It smashes wage earners and drives people into artificial tax planning structures, so they pay very little tax.

Let me offer some examples.

Case study one is a Melbourne friend who quit their job as a high-paid (and high-taxed) employee. He set up a self-employed consultancy.

Now, earning several hundred thousand dollars a year, they pay themselves a notional salary of about $100,000 attracting marginal rates of between 19 per cent and 32.5 per cent.

They intermingle their business and private expenses, such as for vehicles, rent, IT equipment, travel, accommodation and other items. The tax deductions for these expenses massively reduce their taxable income.

Just before the end of the financial year, they dump a large amount of cash in a tax-concessional, self-managed superannuation fund. He will then withdraw the money tax-free after he turns 60.

The poor old wage earner is repeatedly forced to pay more tax to make up the difference through levies and bracket creep.

My friend reckons they now pay very little income tax and certainly far less than when they were a high-taxed employee.

Case study two is a Sydney friend who says peers in his well-heeled Lower North Shore circle have “tens of millions” of dollars of assets in trusts.

They stream a relatively small amount of money each year to family members who pay very little tax on the income. They claim government transfer payments, such as family tax benefits, for being low-income earners.

Income “bunching” by trust beneficiaries is common, whereby the money they receive is often just below the marginal income tax thresholds of $18,200, $37,000 and $87,000.

Parliamentary Budget Office analysis says there are “spikes in the distribution that appear just below each tax threshold”.

“There is an incentive for the trustee to minimise the overall tax paid on trust income by allocating income first to beneficiaries paying lower marginal tax rates – when a beneficiary’s income reaches the next tax threshold, any additional trust income allocated to this beneficiary will be taxed at a higher rate,” the PBO says.

Labor went to the 2019 election pledging to apply a minimum 30 per cent rate to trust distributions. It was a reasonable idea that could be revisited.

The problem was Labor also pledged a 2 per cent budget deficit levy on personal income tax, to take the top tax personal rate to 49 per cent.

For clever tax planners, it would have created a 19 percentage point gap between the trust rate and top personal marginal rate. The plan was dumped after the 2019 election and Labor supported the Coalition’s three-stage income tax plan in 2022.

Do the government and bureaucrats understand how the real world works?
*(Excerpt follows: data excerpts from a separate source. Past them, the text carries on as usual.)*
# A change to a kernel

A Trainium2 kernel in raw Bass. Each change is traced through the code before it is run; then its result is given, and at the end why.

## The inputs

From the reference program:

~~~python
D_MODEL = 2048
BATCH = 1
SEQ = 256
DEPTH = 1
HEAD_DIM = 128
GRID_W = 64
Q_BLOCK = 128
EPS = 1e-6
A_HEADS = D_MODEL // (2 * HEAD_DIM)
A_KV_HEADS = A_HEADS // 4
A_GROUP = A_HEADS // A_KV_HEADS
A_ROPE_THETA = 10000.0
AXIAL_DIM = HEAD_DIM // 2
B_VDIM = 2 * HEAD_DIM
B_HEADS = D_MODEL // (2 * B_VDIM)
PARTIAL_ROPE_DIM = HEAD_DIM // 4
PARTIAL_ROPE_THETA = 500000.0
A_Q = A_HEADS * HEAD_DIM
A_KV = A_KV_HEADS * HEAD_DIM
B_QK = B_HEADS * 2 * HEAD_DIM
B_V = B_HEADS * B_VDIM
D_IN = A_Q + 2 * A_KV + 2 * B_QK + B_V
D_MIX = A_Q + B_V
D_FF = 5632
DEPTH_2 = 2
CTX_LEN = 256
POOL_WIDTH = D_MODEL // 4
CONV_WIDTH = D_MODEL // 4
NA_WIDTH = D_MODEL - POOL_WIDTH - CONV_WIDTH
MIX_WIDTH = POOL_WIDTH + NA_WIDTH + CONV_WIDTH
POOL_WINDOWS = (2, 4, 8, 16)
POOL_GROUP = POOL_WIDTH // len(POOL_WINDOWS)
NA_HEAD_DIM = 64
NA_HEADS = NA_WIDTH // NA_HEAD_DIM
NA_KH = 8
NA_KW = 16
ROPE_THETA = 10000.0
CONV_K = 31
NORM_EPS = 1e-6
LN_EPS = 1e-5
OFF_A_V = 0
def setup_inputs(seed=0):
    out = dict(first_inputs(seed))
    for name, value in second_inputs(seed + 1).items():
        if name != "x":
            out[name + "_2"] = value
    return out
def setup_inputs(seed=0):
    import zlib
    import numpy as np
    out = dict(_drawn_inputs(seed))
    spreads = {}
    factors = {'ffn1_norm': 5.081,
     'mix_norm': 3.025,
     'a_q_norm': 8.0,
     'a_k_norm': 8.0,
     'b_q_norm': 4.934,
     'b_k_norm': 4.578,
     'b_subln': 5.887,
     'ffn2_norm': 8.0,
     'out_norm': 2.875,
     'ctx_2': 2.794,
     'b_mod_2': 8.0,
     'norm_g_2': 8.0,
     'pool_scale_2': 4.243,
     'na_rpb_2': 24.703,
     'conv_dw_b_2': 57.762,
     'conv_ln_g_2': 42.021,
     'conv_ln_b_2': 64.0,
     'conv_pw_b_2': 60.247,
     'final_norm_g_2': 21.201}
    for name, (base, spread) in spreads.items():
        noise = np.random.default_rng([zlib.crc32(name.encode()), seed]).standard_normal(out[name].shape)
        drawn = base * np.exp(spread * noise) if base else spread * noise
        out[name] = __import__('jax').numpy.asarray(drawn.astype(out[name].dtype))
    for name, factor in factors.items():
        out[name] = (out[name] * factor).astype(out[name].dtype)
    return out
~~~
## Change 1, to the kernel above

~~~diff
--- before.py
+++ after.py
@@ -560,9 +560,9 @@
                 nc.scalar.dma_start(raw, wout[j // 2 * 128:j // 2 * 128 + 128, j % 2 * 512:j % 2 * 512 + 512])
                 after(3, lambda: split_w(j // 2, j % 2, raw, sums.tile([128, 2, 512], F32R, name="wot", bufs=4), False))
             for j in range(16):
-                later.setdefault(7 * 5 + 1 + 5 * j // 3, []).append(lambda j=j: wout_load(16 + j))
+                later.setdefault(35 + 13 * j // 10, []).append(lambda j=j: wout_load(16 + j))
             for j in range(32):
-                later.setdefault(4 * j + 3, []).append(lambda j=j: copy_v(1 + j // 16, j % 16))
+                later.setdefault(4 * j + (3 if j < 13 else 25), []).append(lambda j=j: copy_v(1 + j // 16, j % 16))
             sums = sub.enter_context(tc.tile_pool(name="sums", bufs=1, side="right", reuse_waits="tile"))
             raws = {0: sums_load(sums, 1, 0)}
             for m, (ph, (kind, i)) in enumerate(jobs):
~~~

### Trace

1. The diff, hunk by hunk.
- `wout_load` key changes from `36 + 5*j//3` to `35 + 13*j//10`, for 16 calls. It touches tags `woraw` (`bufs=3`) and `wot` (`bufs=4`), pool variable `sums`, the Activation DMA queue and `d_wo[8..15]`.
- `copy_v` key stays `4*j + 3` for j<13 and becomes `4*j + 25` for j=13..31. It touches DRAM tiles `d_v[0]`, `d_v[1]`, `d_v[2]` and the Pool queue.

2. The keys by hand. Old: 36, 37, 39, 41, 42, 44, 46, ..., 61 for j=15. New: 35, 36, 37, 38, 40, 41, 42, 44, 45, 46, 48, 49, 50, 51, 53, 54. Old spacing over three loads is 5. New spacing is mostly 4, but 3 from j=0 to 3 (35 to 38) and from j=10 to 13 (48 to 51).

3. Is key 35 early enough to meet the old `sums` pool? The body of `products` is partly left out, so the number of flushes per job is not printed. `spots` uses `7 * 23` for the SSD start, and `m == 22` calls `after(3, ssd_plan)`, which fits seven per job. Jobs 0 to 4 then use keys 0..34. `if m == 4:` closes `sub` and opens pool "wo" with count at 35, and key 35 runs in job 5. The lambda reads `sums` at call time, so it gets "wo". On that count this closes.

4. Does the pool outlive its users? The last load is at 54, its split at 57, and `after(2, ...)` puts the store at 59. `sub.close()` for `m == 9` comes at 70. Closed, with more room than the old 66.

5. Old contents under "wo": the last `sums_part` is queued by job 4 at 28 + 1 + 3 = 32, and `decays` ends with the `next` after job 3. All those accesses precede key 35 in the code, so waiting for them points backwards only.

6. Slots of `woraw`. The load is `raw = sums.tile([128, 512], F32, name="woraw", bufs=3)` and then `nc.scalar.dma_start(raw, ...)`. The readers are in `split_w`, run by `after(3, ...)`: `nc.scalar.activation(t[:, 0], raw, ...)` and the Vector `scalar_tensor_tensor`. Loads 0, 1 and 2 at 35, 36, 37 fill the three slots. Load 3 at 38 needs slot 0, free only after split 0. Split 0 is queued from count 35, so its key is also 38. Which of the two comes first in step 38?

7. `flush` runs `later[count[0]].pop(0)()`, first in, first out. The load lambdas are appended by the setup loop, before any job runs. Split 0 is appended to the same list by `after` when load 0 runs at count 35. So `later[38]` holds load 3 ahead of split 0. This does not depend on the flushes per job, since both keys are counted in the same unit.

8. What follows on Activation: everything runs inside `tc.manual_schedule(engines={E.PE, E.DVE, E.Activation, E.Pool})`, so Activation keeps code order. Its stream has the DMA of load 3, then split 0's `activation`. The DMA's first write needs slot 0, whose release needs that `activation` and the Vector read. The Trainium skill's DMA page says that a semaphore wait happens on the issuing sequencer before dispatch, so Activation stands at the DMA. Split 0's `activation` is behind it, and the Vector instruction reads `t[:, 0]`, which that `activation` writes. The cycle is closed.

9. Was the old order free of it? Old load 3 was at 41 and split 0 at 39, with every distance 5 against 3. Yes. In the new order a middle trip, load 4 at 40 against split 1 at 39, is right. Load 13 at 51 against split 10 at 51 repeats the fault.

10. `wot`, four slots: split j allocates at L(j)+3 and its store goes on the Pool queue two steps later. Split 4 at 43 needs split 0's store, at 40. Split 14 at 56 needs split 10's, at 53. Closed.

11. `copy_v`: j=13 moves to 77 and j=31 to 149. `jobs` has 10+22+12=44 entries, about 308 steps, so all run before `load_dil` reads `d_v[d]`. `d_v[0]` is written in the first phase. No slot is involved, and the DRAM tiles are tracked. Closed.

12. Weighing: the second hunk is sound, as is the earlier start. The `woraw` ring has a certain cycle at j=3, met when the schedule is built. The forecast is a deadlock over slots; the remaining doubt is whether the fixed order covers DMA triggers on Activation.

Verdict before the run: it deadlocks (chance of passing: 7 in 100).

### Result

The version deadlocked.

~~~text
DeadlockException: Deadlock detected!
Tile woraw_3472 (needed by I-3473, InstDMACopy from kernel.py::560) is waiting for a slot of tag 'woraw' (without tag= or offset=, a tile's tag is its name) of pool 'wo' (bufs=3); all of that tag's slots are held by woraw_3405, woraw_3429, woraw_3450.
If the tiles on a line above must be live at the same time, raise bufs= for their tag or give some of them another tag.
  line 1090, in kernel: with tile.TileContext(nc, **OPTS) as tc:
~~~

Many of them have never run a small business or worked in private enterprise. They’ve worked in politics, unions and big law firms.

I suspect the Liberals have some inkling of the shenanigans. But being aligned to small business, the self-employed and asset rich such as farmers, conservatives are likely turning a blind eye.

Public servants advising the government need to interact more with the real world.

Some of them are in on the game. Some bureaucrats quit as government employees, then quickly return as highly paid consultants operating through business entities that can massively reduce their tax bills and claim benefits such as instant asset write-offs for new cars.

Ripping off the tax man is a national pastime in many people’s eyes.

But regrettably, it means the poor old wage earner is repeatedly forced to pay more tax to make up the difference through levies and bracket creep.

Only 50 per cent of taxpayers pay net income tax in Australia, after government transfers.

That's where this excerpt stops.